_Task instructions_
Tally up the lines below that carry the word "stop", answering with the figure alone.

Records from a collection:
Content starts
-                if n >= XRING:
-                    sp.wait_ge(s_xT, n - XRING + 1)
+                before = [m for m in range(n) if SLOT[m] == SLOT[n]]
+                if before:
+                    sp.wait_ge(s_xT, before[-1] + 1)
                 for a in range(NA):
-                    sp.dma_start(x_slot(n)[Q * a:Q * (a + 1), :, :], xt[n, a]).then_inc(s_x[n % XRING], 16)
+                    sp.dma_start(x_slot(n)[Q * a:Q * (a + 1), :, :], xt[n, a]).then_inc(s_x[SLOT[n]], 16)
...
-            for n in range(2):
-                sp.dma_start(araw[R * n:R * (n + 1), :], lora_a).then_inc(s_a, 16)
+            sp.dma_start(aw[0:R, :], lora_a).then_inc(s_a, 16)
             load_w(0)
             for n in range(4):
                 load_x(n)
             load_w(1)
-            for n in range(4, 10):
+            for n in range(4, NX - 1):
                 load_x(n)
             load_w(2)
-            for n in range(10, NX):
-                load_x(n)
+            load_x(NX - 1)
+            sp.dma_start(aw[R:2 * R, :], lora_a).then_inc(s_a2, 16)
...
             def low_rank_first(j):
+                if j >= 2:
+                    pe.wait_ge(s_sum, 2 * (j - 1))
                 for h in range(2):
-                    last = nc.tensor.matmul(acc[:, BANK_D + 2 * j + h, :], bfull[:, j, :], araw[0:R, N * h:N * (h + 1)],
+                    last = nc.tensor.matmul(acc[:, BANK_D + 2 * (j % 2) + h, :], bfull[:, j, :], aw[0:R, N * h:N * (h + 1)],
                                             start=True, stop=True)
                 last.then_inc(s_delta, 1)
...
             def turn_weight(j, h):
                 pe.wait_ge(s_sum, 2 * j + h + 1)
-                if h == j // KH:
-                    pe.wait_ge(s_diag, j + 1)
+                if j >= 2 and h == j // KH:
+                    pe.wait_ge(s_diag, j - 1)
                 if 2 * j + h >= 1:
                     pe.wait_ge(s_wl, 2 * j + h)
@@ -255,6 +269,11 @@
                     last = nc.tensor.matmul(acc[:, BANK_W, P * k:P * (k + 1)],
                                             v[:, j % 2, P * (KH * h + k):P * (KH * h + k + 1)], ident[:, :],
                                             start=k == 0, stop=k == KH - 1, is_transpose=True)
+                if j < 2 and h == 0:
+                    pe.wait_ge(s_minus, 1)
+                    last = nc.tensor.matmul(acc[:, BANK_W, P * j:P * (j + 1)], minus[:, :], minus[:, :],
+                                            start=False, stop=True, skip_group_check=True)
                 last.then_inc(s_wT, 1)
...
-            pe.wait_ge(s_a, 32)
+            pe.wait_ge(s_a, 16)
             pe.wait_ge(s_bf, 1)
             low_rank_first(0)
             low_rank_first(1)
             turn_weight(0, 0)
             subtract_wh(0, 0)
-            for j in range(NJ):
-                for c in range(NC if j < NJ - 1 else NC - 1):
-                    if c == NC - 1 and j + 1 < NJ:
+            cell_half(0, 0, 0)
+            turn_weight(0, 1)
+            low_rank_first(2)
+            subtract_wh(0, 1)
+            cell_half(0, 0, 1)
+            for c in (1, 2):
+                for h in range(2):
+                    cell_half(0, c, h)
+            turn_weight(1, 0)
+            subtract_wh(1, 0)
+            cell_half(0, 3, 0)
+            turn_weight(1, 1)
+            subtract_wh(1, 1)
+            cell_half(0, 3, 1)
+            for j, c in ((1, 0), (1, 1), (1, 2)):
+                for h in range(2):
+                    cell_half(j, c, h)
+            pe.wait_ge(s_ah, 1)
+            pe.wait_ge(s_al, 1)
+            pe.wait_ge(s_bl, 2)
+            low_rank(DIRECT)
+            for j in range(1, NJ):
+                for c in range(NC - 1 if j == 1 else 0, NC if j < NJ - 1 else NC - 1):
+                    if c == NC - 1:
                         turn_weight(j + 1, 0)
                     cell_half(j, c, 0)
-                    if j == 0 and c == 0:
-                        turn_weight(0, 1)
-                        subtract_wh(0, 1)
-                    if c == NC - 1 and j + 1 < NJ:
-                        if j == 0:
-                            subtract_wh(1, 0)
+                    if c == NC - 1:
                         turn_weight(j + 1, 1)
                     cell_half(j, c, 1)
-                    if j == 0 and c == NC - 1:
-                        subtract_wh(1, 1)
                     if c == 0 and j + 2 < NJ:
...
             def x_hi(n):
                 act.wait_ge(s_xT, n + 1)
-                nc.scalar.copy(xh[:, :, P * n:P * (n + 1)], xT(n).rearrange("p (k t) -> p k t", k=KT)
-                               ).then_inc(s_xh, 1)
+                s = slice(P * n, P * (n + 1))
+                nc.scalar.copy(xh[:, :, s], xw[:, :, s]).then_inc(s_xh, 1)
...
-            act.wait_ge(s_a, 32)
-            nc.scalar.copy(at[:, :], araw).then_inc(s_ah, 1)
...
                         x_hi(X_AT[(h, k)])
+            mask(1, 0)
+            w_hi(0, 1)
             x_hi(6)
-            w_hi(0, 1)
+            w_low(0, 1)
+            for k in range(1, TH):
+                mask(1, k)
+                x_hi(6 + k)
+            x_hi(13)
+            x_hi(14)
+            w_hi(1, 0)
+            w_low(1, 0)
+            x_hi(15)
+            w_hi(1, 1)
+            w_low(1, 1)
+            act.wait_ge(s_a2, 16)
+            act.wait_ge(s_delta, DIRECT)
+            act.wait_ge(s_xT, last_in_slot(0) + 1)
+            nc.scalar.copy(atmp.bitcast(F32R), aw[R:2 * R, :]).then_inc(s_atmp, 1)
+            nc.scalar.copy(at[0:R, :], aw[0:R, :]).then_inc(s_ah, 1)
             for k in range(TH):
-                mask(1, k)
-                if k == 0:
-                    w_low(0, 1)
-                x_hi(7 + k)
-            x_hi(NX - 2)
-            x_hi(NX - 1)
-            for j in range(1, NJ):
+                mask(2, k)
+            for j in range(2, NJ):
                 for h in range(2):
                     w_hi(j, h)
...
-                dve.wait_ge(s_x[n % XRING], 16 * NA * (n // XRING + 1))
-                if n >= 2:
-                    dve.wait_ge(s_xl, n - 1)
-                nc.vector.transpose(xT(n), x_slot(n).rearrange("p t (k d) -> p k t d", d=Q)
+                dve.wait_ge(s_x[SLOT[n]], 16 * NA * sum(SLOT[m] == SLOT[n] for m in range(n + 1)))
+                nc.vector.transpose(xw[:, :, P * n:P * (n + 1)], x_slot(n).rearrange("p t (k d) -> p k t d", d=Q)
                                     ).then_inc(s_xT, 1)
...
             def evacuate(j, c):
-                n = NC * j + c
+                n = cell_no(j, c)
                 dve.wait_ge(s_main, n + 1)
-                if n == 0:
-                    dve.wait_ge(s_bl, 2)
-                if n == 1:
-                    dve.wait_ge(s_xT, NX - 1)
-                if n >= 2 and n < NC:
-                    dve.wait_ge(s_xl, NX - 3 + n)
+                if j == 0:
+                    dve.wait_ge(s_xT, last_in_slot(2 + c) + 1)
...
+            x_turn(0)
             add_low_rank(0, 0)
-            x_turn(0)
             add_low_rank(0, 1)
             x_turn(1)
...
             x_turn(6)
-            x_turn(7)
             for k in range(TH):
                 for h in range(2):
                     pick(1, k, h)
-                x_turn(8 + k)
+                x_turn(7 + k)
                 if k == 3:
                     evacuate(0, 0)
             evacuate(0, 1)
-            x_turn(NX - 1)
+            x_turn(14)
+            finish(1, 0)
Content ends
_Answer for this exercise_
3